TASK GOAL - Carry over every entry exactly as it appears in the records.

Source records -
□ □ □
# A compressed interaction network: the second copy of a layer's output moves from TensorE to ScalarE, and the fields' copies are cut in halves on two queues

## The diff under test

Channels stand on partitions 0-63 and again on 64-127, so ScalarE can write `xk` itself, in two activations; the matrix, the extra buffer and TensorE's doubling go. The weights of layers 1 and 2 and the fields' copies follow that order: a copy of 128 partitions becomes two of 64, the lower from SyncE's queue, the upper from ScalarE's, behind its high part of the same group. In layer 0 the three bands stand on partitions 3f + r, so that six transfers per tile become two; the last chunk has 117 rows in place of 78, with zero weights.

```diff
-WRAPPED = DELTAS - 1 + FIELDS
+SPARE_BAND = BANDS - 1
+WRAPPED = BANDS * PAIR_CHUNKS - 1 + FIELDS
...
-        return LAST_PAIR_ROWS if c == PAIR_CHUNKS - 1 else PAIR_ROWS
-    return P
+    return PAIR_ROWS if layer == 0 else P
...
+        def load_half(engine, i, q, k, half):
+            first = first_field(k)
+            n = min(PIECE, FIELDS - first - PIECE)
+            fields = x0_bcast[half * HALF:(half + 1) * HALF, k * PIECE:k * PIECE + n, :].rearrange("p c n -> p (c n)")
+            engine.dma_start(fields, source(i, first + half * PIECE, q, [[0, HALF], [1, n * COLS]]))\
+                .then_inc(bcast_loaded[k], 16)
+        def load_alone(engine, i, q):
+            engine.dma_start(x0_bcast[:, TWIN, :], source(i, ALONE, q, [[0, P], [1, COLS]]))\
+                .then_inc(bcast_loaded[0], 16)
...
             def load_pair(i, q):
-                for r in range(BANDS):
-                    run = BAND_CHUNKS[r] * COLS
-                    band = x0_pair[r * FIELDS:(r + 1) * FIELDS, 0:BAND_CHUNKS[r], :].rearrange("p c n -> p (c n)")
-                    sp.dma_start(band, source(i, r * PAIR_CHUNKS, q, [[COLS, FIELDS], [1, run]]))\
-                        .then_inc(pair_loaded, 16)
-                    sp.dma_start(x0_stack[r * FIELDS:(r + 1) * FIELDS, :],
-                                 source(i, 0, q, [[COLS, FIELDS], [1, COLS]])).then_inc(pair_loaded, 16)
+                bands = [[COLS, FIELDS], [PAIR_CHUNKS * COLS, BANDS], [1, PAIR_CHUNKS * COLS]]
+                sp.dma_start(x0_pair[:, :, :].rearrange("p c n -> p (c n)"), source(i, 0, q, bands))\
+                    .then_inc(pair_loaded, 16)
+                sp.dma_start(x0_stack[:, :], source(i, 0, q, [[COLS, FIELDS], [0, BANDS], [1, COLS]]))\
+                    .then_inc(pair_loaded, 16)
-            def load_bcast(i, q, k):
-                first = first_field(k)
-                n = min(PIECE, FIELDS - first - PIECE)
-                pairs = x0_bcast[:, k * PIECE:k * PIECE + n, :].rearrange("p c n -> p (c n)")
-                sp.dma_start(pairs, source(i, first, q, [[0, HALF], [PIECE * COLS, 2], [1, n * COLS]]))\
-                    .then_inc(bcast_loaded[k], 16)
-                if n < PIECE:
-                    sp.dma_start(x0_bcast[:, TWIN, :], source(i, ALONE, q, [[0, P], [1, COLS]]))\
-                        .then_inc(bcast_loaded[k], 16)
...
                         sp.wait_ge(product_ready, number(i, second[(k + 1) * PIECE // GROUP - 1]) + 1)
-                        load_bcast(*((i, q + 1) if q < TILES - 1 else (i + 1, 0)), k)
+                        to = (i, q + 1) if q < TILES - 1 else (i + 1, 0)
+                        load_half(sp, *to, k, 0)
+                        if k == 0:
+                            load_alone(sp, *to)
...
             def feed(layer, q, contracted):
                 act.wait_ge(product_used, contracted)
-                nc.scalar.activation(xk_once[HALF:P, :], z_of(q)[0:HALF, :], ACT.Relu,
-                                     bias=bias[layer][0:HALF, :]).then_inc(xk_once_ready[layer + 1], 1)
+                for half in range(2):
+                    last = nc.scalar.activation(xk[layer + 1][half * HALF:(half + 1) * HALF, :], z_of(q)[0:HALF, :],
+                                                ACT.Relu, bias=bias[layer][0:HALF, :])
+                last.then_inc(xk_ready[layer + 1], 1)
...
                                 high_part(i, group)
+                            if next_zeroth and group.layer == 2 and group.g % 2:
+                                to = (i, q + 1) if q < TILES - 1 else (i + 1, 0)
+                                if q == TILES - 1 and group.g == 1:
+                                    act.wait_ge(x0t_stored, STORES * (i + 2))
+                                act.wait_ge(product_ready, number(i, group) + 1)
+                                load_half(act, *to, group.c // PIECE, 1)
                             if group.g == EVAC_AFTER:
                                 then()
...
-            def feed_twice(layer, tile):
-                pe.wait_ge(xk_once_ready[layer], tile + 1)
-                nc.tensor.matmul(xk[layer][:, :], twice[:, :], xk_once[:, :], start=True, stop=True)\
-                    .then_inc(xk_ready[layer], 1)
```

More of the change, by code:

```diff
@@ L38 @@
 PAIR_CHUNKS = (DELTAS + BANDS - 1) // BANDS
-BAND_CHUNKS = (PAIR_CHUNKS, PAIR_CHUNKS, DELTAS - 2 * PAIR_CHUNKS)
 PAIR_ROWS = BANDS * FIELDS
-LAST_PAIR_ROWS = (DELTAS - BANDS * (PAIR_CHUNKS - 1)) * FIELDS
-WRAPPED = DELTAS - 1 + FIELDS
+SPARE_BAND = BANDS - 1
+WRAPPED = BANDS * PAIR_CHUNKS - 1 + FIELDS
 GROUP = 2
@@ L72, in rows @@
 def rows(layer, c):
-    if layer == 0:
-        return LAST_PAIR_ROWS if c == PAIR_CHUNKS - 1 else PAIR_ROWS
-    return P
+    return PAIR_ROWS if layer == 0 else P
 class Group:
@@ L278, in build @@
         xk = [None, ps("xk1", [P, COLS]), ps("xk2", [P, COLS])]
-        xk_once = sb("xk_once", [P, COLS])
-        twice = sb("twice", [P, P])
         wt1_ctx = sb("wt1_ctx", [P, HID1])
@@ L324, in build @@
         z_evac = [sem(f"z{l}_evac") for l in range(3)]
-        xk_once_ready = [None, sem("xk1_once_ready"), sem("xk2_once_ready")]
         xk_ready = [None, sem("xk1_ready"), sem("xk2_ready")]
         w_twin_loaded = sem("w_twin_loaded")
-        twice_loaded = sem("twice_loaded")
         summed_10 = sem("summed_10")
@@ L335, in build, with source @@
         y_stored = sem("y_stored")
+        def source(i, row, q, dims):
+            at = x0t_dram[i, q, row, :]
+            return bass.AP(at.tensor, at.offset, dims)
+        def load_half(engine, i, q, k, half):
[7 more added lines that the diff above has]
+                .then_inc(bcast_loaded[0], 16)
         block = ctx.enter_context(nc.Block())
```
□ □ □
SOLUTION -
# A compressed interaction network: the second copy of a layer's output moves from TensorE to ScalarE, and the fields' copies are cut in halves on two queues

## The diff under test

Channels stand on partitions 0-63 and again on 64-127, so ScalarE can write `xk` itself, in two activations; the matrix, the extra buffer and TensorE's doubling go. The weights of layers 1 and 2 and the fields' copies follow that order: a copy of 128 partitions becomes two of 64, the lower from SyncE's queue, the upper from ScalarE's, behind its high part of the same group. In layer 0 the three bands stand on partitions 3f + r, so that six transfers per tile become two; the last chunk has 117 rows in place of 78, with zero weights.

```diff
-WRAPPED = DELTAS - 1 + FIELDS
+SPARE_BAND = BANDS - 1
+WRAPPED = BANDS * PAIR_CHUNKS - 1 + FIELDS
...
-        return LAST_PAIR_ROWS if c == PAIR_CHUNKS - 1 else PAIR_ROWS
-    return P
+    return PAIR_ROWS if layer == 0 else P
...
+        def load_half(engine, i, q, k, half):
+            first = first_field(k)
+            n = min(PIECE, FIELDS - first - PIECE)
+            fields = x0_bcast[half * HALF:(half + 1) * HALF, k * PIECE:k * PIECE + n, :].rearrange("p c n -> p (c n)")
+            engine.dma_start(fields, source(i, first + half * PIECE, q, [[0, HALF], [1, n * COLS]]))\
+                .then_inc(bcast_loaded[k], 16)
+        def load_alone(engine, i, q):
+            engine.dma_start(x0_bcast[:, TWIN, :], source(i, ALONE, q, [[0, P], [1, COLS]]))\
+                .then_inc(bcast_loaded[0], 16)
...
             def load_pair(i, q):
-                for r in range(BANDS):
-                    run = BAND_CHUNKS[r] * COLS
-                    band = x0_pair[r * FIELDS:(r + 1) * FIELDS, 0:BAND_CHUNKS[r], :].rearrange("p c n -> p (c n)")
-                    sp.dma_start(band, source(i, r * PAIR_CHUNKS, q, [[COLS, FIELDS], [1, run]]))\
-                        .then_inc(pair_loaded, 16)
-                    sp.dma_start(x0_stack[r * FIELDS:(r + 1) * FIELDS, :],
-                                 source(i, 0, q, [[COLS, FIELDS], [1, COLS]])).then_inc(pair_loaded, 16)
+                bands = [[COLS, FIELDS], [PAIR_CHUNKS * COLS, BANDS], [1, PAIR_CHUNKS * COLS]]
+                sp.dma_start(x0_pair[:, :, :].rearrange("p c n -> p (c n)"), source(i, 0, q, bands))\
+                    .then_inc(pair_loaded, 16)
+                sp.dma_start(x0_stack[:, :], source(i, 0, q, [[COLS, FIELDS], [0, BANDS], [1, COLS]]))\
+                    .then_inc(pair_loaded, 16)
-            def load_bcast(i, q, k):
-                first = first_field(k)
-                n = min(PIECE, FIELDS - first - PIECE)
-                pairs = x0_bcast[:, k * PIECE:k * PIECE + n, :].rearrange("p c n -> p (c n)")
-                sp.dma_start(pairs, source(i, first, q, [[0, HALF], [PIECE * COLS, 2], [1, n * COLS]]))\
-                    .then_inc(bcast_loaded[k], 16)
-                if n < PIECE:
-                    sp.dma_start(x0_bcast[:, TWIN, :], source(i, ALONE, q, [[0, P], [1, COLS]]))\
-                        .then_inc(bcast_loaded[k], 16)
...
                         sp.wait_ge(product_ready, number(i, second[(k + 1) * PIECE // GROUP - 1]) + 1)
-                        load_bcast(*((i, q + 1) if q < TILES - 1 else (i + 1, 0)), k)
+                        to = (i, q + 1) if q < TILES - 1 else (i + 1, 0)
+                        load_half(sp, *to, k, 0)
+                        if k == 0:
+                            load_alone(sp, *to)
...
             def feed(layer, q, contracted):
                 act.wait_ge(product_used, contracted)
-                nc.scalar.activation(xk_once[HALF:P, :], z_of(q)[0:HALF, :], ACT.Relu,
-                                     bias=bias[layer][0:HALF, :]).then_inc(xk_once_ready[layer + 1], 1)
+                for half in range(2):
+                    last = nc.scalar.activation(xk[layer + 1][half * HALF:(half + 1) * HALF, :], z_of(q)[0:HALF, :],
+                                                ACT.Relu, bias=bias[layer][0:HALF, :])
+                last.then_inc(xk_ready[layer + 1], 1)
...
                                 high_part(i, group)
+                            if next_zeroth and group.layer == 2 and group.g % 2:
+                                to = (i, q + 1) if q < TILES - 1 else (i + 1, 0)
+                                if q == TILES - 1 and group.g == 1:
+                                    act.wait_ge(x0t_stored, STORES * (i + 2))
+                                act.wait_ge(product_ready, number(i, group) + 1)
+                                load_half(act, *to, group.c // PIECE, 1)
                             if group.g == EVAC_AFTER:
                                 then()
...
-            def feed_twice(layer, tile):
-                pe.wait_ge(xk_once_ready[layer], tile + 1)
-                nc.tensor.matmul(xk[layer][:, :], twice[:, :], xk_once[:, :], start=True, stop=True)\
-                    .then_inc(xk_ready[layer], 1)
```

More of the change, by code:

```diff
@@ L38 @@
 PAIR_CHUNKS = (DELTAS + BANDS - 1) // BANDS
-BAND_CHUNKS = (PAIR_CHUNKS, PAIR_CHUNKS, DELTAS - 2 * PAIR_CHUNKS)
 PAIR_ROWS = BANDS * FIELDS
-LAST_PAIR_ROWS = (DELTAS - BANDS * (PAIR_CHUNKS - 1)) * FIELDS
-WRAPPED = DELTAS - 1 + FIELDS
+SPARE_BAND = BANDS - 1
+WRAPPED = BANDS * PAIR_CHUNKS - 1 + FIELDS
 GROUP = 2
@@ L72, in rows @@
 def rows(layer, c):
-    if layer == 0:
-        return LAST_PAIR_ROWS if c == PAIR_CHUNKS - 1 else PAIR_ROWS
-    return P
+    return PAIR_ROWS if layer == 0 else P
 class Group:
@@ L278, in build @@
         xk = [None, ps("xk1", [P, COLS]), ps("xk2", [P, COLS])]
-        xk_once = sb("xk_once", [P, COLS])
-        twice = sb("twice", [P, P])
         wt1_ctx = sb("wt1_ctx", [P, HID1])
@@ L324, in build @@
         z_evac = [sem(f"z{l}_evac") for l in range(3)]
-        xk_once_ready = [None, sem("xk1_once_ready"), sem("xk2_once_ready")]
         xk_ready = [None, sem("xk1_ready"), sem("xk2_ready")]
         w_twin_loaded = sem("w_twin_loaded")
-        twice_loaded = sem("twice_loaded")
         summed_10 = sem("summed_10")
@@ L335, in build, with source @@
         y_stored = sem("y_stored")
+        def source(i, row, q, dims):
+            at = x0t_dram[i, q, row, :]
+            return bass.AP(at.tensor, at.offset, dims)
+        def load_half(engine, i, q, k, half):
[7 more added lines that the diff above has]
+                .then_inc(bcast_loaded[0], 16)
         block = ctx.enter_context(nc.Block())
```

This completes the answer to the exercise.